The nice thing is that, for many mail clients, these will be turned into clickable links. You’ll also notice that the text that creates the ViewCVS link is split over two lines. This is new in this release, and works for SVN::Notify::HTML, too. I made a few other tweaks to the regular expressions, as well. Here’s a complete list of changes:

  • Fixed accessor generation so that accessors created for the attributes passed to register_attributes() but a subclass are created in the subclass’ package instead of in SVN::Notify.
  • Changed parsing for JIRA keys to use any set of capital letters followed by a dash and then a number, rather than the literal string “JIRA-” followed by a number.

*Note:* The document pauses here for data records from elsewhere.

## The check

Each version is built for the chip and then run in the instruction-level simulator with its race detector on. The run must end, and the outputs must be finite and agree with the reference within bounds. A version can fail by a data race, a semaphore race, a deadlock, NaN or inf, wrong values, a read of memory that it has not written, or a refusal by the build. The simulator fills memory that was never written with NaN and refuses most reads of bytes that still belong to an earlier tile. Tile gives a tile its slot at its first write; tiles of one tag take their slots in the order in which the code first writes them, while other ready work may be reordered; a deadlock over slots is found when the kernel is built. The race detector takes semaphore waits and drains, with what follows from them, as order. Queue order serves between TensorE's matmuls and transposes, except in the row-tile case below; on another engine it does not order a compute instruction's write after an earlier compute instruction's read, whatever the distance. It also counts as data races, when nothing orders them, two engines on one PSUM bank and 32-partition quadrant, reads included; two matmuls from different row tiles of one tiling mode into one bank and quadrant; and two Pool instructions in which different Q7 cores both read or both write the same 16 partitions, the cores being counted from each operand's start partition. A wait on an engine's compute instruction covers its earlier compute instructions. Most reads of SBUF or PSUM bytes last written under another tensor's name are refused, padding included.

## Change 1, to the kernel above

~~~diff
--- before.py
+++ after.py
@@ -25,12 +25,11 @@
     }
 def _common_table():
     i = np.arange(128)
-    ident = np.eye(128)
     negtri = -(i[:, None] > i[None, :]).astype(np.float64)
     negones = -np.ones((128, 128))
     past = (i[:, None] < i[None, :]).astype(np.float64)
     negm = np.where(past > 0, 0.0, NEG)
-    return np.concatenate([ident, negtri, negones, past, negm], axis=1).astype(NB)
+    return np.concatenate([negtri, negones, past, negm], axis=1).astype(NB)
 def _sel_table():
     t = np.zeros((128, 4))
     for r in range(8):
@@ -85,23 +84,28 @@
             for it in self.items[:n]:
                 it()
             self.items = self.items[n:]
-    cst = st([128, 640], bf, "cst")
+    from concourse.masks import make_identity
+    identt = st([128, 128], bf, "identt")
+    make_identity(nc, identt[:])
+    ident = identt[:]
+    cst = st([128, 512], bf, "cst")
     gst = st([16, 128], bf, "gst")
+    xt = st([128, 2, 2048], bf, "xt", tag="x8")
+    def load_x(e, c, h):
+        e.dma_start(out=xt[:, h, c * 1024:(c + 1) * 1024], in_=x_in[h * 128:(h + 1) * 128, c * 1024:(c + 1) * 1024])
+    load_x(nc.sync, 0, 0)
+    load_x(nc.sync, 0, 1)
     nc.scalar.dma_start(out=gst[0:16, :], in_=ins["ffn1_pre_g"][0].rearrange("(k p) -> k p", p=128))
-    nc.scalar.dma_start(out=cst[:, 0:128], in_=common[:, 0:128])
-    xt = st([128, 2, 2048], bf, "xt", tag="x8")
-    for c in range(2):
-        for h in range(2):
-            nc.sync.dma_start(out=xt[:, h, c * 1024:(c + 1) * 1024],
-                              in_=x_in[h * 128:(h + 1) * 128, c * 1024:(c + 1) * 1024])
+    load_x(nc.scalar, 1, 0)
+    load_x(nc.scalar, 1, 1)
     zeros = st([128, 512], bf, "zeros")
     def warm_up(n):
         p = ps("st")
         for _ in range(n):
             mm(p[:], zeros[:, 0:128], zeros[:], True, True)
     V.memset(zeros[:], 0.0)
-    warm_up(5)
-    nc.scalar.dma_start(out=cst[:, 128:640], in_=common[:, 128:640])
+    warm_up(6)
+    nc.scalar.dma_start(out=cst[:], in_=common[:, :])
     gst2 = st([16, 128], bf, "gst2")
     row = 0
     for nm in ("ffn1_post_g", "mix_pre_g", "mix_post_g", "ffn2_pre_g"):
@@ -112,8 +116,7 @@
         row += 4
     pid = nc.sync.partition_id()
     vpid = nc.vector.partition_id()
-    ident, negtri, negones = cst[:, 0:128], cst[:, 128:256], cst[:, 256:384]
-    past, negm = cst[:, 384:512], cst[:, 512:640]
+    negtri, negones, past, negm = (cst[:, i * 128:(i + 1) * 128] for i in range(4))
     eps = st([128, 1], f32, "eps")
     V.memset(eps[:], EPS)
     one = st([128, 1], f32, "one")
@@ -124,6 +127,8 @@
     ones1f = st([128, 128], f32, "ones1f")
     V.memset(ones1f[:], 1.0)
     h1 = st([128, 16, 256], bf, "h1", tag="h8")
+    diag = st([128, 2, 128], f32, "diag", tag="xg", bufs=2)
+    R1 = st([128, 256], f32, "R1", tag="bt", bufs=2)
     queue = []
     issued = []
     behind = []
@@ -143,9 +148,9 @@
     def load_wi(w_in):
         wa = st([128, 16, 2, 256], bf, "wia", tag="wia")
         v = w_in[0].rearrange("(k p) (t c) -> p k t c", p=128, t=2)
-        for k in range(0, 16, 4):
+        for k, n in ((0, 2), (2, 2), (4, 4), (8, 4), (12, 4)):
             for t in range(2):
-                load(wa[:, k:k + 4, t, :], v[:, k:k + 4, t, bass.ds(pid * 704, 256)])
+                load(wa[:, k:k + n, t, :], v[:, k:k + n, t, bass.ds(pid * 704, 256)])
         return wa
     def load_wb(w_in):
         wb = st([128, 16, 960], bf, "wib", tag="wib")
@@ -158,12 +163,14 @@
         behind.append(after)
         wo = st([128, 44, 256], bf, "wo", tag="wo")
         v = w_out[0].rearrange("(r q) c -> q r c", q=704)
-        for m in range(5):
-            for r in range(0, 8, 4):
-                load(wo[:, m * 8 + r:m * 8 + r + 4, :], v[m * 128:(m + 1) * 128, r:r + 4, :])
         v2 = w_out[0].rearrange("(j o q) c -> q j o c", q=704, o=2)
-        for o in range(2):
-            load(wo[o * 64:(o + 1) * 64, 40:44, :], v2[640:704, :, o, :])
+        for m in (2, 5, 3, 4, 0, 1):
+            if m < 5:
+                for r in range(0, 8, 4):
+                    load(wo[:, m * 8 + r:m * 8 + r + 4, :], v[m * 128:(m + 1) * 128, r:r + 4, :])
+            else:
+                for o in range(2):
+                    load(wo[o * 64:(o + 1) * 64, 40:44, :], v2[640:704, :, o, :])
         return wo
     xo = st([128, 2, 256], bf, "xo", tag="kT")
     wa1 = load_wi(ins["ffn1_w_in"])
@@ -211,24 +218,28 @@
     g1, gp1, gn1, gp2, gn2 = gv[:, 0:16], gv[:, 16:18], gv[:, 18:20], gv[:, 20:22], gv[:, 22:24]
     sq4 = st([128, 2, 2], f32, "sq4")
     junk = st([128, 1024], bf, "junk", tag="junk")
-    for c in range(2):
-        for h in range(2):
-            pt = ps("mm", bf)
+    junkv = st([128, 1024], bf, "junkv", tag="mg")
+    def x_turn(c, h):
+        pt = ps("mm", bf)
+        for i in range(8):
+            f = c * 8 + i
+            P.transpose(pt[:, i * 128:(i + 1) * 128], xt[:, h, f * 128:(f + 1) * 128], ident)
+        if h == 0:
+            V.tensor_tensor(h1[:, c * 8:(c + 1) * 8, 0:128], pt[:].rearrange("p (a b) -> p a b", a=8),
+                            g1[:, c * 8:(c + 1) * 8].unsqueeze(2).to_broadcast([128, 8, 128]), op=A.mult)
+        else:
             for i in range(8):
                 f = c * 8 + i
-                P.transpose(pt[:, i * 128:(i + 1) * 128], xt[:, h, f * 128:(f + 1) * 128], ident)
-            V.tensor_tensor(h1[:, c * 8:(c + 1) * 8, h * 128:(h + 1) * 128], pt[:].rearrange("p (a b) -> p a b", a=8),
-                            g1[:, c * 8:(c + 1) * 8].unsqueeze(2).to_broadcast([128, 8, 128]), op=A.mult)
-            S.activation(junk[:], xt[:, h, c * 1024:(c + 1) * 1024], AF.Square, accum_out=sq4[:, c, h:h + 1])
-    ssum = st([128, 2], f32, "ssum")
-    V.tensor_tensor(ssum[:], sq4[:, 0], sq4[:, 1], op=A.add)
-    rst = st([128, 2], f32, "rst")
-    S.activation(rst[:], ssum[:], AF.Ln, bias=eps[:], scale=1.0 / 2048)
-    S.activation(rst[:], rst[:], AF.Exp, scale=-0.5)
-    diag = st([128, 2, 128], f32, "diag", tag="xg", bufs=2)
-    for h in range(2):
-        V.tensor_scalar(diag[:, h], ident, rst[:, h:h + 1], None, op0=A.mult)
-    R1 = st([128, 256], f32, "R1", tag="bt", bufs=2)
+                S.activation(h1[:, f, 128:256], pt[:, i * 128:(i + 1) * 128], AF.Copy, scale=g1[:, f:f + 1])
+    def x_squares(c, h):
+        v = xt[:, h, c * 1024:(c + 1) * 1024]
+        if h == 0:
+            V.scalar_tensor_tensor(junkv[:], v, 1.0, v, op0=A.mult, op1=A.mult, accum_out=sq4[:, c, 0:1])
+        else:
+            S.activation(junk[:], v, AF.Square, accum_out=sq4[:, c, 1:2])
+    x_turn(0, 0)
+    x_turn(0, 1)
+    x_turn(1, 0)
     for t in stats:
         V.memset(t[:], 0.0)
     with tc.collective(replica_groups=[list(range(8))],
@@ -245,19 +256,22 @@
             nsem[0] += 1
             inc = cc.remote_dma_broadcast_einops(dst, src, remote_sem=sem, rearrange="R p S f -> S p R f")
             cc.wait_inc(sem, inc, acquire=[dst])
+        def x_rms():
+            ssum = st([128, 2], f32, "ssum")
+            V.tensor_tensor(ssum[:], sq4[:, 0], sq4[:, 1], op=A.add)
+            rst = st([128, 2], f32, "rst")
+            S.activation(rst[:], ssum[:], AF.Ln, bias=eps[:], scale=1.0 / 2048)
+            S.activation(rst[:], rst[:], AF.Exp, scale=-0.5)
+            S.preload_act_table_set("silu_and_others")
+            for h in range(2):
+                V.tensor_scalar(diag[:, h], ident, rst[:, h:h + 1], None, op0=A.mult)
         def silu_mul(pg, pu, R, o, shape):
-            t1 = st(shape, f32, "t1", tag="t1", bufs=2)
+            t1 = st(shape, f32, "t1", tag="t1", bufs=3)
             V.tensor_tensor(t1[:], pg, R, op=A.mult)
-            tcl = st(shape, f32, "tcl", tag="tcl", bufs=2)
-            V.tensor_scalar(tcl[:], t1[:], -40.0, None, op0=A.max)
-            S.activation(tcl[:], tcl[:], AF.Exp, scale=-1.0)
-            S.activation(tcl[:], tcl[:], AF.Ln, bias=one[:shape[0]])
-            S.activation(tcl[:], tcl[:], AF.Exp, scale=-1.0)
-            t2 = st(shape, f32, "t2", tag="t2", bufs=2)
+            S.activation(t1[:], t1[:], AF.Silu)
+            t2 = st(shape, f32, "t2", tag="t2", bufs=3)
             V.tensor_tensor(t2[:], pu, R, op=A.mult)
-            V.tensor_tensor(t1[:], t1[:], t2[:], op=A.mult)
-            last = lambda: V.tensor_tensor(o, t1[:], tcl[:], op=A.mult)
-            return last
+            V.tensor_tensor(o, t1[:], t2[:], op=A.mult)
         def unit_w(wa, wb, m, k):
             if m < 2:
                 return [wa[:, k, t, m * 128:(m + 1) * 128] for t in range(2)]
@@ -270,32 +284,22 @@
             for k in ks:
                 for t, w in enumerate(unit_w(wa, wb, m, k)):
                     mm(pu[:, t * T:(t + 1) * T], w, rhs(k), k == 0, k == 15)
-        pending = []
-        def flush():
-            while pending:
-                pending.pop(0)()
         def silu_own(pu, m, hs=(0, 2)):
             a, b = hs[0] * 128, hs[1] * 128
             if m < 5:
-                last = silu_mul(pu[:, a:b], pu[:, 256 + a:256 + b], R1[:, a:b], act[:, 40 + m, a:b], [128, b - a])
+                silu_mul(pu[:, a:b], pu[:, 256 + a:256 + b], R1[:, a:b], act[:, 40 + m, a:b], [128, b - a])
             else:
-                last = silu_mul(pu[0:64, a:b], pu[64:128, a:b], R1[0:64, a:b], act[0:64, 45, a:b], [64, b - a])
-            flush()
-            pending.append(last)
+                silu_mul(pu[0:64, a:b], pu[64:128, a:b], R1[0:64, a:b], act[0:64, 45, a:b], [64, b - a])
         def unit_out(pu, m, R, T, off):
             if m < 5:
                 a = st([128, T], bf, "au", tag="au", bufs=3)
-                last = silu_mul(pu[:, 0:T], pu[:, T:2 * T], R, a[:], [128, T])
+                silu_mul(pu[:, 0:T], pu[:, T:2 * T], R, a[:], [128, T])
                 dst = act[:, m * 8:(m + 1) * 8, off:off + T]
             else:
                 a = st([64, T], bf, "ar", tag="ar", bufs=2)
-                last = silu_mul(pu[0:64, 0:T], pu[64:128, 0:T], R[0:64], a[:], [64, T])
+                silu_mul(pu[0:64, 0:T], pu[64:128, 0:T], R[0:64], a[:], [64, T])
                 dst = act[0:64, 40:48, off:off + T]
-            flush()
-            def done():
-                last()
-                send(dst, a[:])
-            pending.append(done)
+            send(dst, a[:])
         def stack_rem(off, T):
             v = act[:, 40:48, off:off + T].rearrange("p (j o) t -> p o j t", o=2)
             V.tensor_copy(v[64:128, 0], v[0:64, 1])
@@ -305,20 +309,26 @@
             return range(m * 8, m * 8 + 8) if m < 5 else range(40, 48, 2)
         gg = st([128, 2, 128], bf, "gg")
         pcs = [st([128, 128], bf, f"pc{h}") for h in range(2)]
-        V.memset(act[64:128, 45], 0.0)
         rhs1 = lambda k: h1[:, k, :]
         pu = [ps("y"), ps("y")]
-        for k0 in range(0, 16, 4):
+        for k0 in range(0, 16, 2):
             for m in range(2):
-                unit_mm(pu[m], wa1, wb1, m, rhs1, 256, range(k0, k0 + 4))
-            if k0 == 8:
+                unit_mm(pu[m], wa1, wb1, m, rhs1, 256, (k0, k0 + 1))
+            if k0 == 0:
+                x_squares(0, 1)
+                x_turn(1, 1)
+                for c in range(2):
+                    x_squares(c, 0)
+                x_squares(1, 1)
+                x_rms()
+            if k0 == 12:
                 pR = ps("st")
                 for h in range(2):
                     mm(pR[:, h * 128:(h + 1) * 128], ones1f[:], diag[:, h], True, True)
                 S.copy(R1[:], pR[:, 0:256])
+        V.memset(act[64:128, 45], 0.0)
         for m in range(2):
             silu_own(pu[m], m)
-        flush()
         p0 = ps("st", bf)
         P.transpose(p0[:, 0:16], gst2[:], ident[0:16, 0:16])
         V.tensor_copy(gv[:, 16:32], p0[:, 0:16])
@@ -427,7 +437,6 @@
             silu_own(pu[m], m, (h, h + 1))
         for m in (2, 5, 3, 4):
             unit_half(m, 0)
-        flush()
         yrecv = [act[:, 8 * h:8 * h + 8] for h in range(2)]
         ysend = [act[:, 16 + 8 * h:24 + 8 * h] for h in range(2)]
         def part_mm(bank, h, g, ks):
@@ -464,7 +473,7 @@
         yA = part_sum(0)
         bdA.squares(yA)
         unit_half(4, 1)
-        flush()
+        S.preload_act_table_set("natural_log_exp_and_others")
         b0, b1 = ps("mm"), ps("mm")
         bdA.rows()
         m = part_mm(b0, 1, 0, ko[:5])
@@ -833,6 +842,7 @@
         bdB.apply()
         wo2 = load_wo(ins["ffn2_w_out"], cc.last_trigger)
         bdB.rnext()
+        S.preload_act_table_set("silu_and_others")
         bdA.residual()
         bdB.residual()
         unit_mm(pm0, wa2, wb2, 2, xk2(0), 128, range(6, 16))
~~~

Reported by Garrett Rooney.
  • Modified the regular expression patterns for the RT, Bugzilla, RT, and ViewCVS links to properly match on word boundaries, so that strings like “humbug 12” don’t match.
  • Modified the ViewCVS link regular expression pattern so that it matches strings like “rev 12” as well as “revision 12”.
  • Modified the RT link regular expression pattern so that it matches strings like “RT-Ticket: 23” as well as “Ticket 1234”. Suggested by Jesse Vincent.
  • Added complicated example to try to show off all of the major features. I will keep this up-to-date going forward in order to post sample output on the Web.
  • Fixed the parsing of log messages so that empty lines are no longer eliminated.
  • HTML::ColorDiff now properly handles the listing of binary files in the diff, marking them with a new class, “binary”, and using the same CSS as is used for the “propset” class.
  • In HTML::ColorDiff, Fixed CSS for the “delfile” class to properly wrap it in a border like the other files in the diff.
  • Added labels to the HTML::ColorDiff diff file sections to indicate the type of change (“Modified”, “Added”, “Deleted”, or “Property changes”).
  • Moved the rt_url, bugzilla_url, and jira_url parameters from SVN::Notify::HTML to SVN::Notify, where they are used to add URLs to the text version of log messages.

Enjoy!

Looking for the comments? Try the old layout.

SVN::Notify 2.20 Adds Colorized Diffs

After getting prodded by Erik Hatcher, I went ahead and added another subclass to SVN::Notify. This one adds a pretty colorized diff to the message, instead of just the plain text one. See an example here. I’ve also added links from the lists of affected files into the diffs in the HTML and new HTML::ColorDiff layouts.

Enjoy!

Update: And now I’ve released SVN::Notify 2.21 with a few minor fixes, including XHTML 1.1 compliance.

Looking for the comments? Try the old layout.